Volume 1, #49 August 19, 1997 POLITICS WITH BITE! CONTACT HELP previous BACK ISSUES next
A FORUM FOR ANTI-AUTHORITARIAN POLITICAL OPINION, RESEARCH AND HUMOR

Invisible Victories



One of the more insidious forms of media bias--especially important in local media, where we supposedly learn what's happening in our own community--is the reluctance to run political stories or perspectives that we can relate to our own experience. Hence, we get UPS strike stories about inconvenienced business owners, not people struggling to live on one (or more) part-time jobs. We get our daily barrage of puff pieces on Bill Gates or Phil Condit. And we learn, through omission, that individuals like us never make a difference in the political process.
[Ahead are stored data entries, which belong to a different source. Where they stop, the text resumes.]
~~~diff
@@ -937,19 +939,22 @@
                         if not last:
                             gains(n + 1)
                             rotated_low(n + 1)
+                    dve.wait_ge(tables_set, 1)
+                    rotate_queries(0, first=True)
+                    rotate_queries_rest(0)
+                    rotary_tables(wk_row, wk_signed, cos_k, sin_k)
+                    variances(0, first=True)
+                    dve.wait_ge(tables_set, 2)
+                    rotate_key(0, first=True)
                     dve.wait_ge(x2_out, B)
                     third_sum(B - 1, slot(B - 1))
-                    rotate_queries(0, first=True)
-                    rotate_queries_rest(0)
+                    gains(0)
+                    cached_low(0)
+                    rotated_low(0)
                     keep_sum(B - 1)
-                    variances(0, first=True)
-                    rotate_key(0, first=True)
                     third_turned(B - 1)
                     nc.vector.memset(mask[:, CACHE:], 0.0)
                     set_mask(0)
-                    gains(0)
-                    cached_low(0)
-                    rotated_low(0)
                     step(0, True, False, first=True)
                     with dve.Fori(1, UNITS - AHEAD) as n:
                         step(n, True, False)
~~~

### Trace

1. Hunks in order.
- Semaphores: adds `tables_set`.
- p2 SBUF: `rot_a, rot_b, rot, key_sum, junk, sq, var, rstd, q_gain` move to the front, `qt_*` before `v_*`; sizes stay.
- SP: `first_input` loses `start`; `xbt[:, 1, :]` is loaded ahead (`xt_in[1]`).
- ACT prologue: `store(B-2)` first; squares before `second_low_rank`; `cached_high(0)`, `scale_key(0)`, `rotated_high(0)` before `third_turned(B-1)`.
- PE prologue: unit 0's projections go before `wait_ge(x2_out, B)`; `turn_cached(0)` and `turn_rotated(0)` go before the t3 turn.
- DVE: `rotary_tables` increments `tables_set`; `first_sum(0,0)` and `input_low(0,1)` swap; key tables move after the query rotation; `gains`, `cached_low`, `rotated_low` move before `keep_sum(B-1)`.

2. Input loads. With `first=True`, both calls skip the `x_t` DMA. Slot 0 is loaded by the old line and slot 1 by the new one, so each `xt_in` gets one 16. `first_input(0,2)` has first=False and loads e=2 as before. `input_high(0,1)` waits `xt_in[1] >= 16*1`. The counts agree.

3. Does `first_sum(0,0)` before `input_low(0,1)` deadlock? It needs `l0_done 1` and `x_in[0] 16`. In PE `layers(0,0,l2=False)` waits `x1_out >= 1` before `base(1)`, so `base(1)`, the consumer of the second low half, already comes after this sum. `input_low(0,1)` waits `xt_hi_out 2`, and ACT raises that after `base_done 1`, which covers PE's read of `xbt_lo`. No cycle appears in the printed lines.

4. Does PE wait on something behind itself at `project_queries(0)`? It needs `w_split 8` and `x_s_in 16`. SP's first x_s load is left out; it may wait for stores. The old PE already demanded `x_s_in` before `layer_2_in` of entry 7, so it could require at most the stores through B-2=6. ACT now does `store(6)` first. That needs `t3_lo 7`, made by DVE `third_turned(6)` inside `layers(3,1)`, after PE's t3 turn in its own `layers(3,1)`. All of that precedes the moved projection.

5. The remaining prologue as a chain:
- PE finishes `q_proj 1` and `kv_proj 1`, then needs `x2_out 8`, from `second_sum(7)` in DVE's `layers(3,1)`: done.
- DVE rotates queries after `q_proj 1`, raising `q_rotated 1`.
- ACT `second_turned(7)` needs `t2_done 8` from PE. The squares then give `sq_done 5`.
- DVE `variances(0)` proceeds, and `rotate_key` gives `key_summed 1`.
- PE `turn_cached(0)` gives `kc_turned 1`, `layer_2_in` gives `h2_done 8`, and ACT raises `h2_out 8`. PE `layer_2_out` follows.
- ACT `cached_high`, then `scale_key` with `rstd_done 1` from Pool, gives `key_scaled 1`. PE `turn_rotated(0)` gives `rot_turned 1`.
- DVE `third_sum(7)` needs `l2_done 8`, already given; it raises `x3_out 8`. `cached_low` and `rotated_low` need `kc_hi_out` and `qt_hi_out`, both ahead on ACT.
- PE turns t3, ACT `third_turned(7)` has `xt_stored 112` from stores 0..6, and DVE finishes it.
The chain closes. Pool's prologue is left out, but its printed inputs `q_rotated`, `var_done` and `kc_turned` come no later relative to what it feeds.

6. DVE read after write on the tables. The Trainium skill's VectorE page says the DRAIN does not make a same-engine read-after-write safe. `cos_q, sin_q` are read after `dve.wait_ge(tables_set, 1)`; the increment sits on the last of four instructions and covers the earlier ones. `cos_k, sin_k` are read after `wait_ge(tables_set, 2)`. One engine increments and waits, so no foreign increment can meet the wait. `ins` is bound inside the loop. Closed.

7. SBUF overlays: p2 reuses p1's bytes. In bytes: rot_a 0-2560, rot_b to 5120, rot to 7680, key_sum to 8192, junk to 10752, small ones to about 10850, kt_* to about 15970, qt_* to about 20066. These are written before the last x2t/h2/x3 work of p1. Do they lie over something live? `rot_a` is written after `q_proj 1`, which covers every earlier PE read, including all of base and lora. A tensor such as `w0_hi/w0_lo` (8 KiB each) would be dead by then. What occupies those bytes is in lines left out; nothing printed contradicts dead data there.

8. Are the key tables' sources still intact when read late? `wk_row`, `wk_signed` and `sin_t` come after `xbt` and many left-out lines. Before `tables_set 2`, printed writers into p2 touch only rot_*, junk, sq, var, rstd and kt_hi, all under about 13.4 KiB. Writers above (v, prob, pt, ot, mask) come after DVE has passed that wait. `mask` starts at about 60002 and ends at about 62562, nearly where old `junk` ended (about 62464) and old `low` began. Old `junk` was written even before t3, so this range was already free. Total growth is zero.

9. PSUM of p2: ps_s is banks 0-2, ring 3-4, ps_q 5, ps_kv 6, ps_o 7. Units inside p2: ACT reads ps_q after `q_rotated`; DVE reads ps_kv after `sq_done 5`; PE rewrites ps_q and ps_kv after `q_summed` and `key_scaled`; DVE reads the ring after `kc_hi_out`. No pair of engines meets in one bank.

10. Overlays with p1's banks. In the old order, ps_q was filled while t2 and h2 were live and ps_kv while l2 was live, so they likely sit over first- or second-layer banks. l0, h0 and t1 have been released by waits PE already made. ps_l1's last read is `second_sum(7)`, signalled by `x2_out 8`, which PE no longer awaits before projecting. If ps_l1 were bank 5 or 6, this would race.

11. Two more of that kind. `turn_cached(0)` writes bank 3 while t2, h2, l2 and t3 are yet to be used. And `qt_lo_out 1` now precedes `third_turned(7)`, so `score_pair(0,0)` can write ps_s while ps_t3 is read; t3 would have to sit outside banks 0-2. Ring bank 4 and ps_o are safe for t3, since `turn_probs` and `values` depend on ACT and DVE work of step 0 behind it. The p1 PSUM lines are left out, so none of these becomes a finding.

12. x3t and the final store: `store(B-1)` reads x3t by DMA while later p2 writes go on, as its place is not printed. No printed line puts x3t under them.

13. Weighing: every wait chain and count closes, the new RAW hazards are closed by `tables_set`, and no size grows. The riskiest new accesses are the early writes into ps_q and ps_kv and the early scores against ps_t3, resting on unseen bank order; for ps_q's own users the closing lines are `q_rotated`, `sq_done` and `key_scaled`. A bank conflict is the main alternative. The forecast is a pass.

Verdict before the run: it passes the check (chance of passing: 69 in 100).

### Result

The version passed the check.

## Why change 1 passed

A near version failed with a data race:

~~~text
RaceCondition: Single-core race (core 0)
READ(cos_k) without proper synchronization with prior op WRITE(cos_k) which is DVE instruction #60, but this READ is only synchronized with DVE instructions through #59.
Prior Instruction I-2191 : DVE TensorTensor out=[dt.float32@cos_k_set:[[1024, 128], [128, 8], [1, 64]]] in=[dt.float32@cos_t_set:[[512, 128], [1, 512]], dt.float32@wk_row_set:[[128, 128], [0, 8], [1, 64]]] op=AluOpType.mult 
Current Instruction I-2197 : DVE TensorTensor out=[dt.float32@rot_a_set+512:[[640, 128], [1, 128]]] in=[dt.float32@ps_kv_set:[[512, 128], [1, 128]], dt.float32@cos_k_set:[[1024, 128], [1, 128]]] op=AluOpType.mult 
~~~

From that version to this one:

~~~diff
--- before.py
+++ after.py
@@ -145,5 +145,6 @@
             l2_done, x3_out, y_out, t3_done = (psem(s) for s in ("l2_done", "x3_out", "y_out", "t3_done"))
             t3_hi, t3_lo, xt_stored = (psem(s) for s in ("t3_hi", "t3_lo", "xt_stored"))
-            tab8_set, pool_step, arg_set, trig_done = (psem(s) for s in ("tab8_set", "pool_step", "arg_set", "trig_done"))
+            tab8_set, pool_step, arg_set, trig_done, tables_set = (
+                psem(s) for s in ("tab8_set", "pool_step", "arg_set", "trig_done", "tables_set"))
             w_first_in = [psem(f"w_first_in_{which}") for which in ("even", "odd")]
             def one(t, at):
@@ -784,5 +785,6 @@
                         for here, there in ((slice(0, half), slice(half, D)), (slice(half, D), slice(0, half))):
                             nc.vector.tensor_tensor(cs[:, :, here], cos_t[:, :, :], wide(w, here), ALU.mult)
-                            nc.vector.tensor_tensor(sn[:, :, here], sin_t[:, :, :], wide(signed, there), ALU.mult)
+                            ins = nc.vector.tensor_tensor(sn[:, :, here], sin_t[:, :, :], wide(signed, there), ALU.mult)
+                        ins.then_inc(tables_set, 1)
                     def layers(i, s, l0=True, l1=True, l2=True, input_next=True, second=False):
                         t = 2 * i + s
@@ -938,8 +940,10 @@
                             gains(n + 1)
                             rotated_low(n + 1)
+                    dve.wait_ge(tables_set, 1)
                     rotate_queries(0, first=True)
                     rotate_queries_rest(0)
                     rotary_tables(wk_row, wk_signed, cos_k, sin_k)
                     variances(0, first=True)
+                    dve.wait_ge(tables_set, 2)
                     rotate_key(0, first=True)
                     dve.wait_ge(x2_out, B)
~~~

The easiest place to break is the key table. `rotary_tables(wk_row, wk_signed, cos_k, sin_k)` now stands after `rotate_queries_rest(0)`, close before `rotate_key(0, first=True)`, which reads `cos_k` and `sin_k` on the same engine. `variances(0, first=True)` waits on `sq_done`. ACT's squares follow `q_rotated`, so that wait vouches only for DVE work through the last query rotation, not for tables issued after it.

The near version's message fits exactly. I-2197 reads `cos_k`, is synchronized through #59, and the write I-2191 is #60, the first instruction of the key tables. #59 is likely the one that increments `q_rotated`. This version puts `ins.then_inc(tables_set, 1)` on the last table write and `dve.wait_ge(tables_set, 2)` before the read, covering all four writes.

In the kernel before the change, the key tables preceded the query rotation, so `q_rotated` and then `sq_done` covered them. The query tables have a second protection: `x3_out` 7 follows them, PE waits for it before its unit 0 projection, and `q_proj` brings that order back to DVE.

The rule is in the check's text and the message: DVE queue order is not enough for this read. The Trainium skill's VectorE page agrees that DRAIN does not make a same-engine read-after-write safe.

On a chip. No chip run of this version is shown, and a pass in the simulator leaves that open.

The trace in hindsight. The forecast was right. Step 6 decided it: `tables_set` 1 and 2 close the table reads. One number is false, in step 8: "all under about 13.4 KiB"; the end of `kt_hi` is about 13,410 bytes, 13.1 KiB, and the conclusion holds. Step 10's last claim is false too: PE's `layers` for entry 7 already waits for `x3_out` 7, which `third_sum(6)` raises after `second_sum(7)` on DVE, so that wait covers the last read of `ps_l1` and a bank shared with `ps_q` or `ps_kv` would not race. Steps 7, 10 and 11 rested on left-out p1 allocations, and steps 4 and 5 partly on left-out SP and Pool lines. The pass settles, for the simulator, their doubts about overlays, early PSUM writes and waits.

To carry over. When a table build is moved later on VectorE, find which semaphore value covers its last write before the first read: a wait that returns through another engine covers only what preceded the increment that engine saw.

In the last month--while Microsoft bit into Apple, Boeing swallowed McDonnell Douglas, and both stories digested local media whole--two long- running struggles to obtain community projects for communities of color triumphed. And were completely ignored by media. Most of us never heard a word about it.
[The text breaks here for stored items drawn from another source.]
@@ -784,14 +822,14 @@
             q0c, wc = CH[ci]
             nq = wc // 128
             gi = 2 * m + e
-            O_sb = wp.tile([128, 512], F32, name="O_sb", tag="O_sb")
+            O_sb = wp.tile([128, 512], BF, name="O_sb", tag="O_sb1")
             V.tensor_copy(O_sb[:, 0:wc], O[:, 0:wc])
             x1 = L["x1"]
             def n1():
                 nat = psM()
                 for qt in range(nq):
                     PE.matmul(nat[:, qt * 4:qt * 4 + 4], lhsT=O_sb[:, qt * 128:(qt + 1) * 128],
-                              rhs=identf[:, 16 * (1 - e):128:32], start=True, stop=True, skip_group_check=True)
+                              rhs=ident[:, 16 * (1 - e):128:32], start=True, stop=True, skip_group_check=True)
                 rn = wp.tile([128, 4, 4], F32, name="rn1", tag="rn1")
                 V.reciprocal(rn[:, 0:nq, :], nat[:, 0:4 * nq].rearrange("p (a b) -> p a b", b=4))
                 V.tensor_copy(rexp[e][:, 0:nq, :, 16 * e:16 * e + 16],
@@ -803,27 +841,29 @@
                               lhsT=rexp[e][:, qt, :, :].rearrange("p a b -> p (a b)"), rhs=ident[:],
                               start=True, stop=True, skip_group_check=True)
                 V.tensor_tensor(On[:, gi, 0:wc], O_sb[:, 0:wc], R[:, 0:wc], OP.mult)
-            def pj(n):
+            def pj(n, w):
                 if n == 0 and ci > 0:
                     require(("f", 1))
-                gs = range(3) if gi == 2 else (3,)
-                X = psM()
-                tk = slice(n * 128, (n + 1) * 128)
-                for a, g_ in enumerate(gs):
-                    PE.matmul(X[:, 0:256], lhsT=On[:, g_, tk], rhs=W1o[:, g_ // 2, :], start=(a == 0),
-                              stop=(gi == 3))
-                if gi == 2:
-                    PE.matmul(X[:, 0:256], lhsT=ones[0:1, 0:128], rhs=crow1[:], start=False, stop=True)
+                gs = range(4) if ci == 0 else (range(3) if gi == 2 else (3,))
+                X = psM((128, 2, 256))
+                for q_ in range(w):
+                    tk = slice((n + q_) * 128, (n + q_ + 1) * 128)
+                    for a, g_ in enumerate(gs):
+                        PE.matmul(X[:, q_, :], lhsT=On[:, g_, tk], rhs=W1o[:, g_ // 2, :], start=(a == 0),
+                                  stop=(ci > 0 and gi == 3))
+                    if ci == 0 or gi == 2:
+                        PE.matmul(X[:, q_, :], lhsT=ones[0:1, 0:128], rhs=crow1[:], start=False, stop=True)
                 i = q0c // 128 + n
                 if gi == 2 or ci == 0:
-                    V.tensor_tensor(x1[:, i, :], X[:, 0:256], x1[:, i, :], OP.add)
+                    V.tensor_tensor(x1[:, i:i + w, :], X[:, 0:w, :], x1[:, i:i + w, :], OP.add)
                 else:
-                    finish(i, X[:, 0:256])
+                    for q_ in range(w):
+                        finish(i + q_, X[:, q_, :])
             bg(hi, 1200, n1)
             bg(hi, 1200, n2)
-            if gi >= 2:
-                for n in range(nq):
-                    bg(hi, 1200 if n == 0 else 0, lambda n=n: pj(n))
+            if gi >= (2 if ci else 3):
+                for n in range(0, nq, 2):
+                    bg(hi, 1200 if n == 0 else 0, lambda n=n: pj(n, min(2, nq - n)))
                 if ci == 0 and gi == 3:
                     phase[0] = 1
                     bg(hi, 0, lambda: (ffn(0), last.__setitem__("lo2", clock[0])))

On July 23, the Seattle School Board voted to sell Colman School to become the future site of the African-American Heritage Museum. A group of activists took over the school site 12 years ago, and occupied it for eight years. The vote represented a culmination of that direct action and the activists' demands. And just last week--on the 25th anniversary of its founding through another community activist occupation--El Centro de la Raza learned that the School Board would sell the old Beacon Hill School to it.
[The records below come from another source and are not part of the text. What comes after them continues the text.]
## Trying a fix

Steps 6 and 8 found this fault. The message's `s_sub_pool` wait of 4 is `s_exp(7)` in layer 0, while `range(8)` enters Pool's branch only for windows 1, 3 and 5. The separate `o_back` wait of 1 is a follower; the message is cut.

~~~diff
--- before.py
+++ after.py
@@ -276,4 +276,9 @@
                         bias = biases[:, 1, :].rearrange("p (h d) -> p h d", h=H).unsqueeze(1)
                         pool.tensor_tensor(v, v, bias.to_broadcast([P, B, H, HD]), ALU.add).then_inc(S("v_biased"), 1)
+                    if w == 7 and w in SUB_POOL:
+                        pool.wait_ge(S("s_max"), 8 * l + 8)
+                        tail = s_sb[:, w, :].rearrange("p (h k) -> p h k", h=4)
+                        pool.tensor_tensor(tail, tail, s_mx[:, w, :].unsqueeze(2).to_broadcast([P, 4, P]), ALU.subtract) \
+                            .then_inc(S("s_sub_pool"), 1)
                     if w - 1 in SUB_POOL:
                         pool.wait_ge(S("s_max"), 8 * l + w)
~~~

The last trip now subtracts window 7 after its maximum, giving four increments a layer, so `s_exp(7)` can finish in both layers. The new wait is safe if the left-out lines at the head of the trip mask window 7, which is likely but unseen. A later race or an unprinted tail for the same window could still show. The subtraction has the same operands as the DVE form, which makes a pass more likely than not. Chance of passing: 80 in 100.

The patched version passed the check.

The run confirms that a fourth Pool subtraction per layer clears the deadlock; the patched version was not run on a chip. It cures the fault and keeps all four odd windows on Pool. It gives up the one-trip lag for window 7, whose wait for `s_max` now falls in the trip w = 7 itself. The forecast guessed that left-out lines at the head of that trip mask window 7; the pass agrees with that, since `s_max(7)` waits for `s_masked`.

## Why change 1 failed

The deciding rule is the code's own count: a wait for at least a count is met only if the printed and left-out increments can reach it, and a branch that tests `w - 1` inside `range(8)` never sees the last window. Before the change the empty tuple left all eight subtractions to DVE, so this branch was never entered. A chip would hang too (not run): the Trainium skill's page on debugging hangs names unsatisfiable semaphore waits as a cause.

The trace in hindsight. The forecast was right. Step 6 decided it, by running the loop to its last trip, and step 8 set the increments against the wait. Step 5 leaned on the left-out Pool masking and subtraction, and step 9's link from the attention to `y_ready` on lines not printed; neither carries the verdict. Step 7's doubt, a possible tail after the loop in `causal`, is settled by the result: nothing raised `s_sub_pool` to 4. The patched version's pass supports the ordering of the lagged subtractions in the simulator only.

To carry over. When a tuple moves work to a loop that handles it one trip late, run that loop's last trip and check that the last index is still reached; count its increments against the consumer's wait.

The activists who've struggled for years to get these resources in place deserve congratulations and our thanks. So does the Seattle School Board, for selling the properties to deserving recipients rather than the usual We're A Non-Profit So We Can Apply For Grants To Perpetuate Ourselves crowd. But many in Seattle could have learned, and taken power from, this story of community determination. Maybe that's why our daily papers, TV, and radio all ignored the story.